The Highway and the Crater - Failing to Cope With the Absence of Work
When cancer lifts its foot off my neck and I have a chance to catch my breath, I wrestle with: "what am I supposed to do now?" Before my diagnosis, my life was defined by the career goals that I set for myself. For 15 years I worked to become a game designer. For 4 years I worked to become the best teacher I could. When cancer hit and I had to quit my job, I saw for the first time a giant invisible highway of people walking and running together toward "work." I feel like cancer ripped me from this infinite caravan and put me on a narrow, perpendicular dusty road by myself.
I didn't realize how much this shared concept of "we are all working" provided a substantial sense of a community to me. Two people may have separate jobs, totally different goals in life, but they are together on that highway and can share their experiences trying to overcome the obstacles in their way. (How many conversations are started with "what do you do" and built on "how is work going?") Talking with co-workers you like can make a job a blessing, talking with ones you don't like can at least help you feel less alone.
As someone with cancer, I don't have a job and I struggle to find a good purpose other than "keep living." Conversations with those on the working highway are often infrequent and one-sided; either I am telling of my maladies and their treatments or they are describing that now foreign land of work. To talk about work with them, I have to remember events in my past in order to feel the empathy and connection that before came with thoughtless ease. It feels impossible to be part of that community again as things are.
The road that cancer put me on isn't completely desolate - it is shared by other people diagnosed by cancer or serious illnesses. On my online communities I do what I can to make others and myself less lonely on this road - I try to listen to others, encourage them, and share with them my experiences to try to help them on their way. Yet this community is inevitably depressing and doesn't help give that shared purpose that being a part of the walking working horde did.
Most of the time people only realize how interwoven work is to their lives when they retire. When I reflect on things, I gaze into a crater where work was in my life and wonder how it ever got so vast. Work fed my social needs, my need to contribute, my need to grow and improve, and my need to practice self-discipline and so many other things, great and small. How am I ever to fill it again? Without the structure and routine of work, my life has regressed/transcended into having a permanent decadent summer vacation like some 45-year old middle schooler. I imagine to some that sounds like an idyllic situation (it kinda does to me as I write it), but I feel that summer vacations are made sweet because you have to make each day meaningful before you return to school. Without it, it can be a prison.

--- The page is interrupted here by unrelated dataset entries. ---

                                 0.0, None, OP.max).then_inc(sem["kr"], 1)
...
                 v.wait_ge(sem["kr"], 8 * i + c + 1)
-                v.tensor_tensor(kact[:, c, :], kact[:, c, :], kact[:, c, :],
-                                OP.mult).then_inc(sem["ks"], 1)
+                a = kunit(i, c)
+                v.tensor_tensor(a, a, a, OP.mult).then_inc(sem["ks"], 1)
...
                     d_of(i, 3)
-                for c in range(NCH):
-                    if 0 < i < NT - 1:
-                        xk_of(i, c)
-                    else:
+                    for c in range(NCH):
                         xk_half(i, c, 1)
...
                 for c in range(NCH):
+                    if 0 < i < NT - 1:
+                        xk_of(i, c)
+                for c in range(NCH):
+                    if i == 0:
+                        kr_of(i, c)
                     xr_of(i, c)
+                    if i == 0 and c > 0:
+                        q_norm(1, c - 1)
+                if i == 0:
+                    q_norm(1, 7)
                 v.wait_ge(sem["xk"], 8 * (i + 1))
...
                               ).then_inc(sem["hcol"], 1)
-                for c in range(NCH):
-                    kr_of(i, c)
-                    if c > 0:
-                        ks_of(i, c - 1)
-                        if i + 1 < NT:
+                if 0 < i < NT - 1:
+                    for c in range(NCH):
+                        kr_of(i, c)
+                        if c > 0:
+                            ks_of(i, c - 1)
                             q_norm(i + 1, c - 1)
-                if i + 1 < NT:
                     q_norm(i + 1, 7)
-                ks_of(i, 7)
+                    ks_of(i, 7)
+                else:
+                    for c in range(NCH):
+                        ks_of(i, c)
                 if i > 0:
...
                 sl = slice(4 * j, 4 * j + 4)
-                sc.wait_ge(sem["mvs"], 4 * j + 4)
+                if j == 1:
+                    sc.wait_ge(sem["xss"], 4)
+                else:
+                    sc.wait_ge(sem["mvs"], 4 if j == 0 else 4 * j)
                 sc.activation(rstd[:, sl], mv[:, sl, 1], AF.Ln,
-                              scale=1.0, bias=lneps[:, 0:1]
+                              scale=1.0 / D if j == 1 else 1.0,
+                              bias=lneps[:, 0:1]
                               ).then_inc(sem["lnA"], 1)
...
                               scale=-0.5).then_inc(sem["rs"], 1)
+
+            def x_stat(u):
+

A co-worker of Bessie's has been diagnosed with a similar cancer and he continues in his demanding job. I wonder at times if I could have remained a teacher, but even during the good times my condition is volatile and I would likely miss many days of school. Before cancer I struggled to stay on top of all the grading, now it would be a disaster. Yet this man who shares my curse continues on through his pain and suffering - why can't I? It is impossible to compare the burdens that we all carry through life, but I think it is vital when you see someone do something extraordinary to ask yourself: "could I do more?" I don't know, but I can't go back to teaching; when I had cancer but had not quit, I felt tremendous guilt for being away from my students for a long period of time.
I don't like ending my posts in a negative way; it is too easy for me to wallow in the bad parts of my situation. Yet I keep coming back to the "what do I do now?" question over and over again and I worry that if I don't try to fill that crater with something challenging and real and meaningful, I will continue on my narrow highway, disconnected and irrelevant to all but an ever-shrinking few.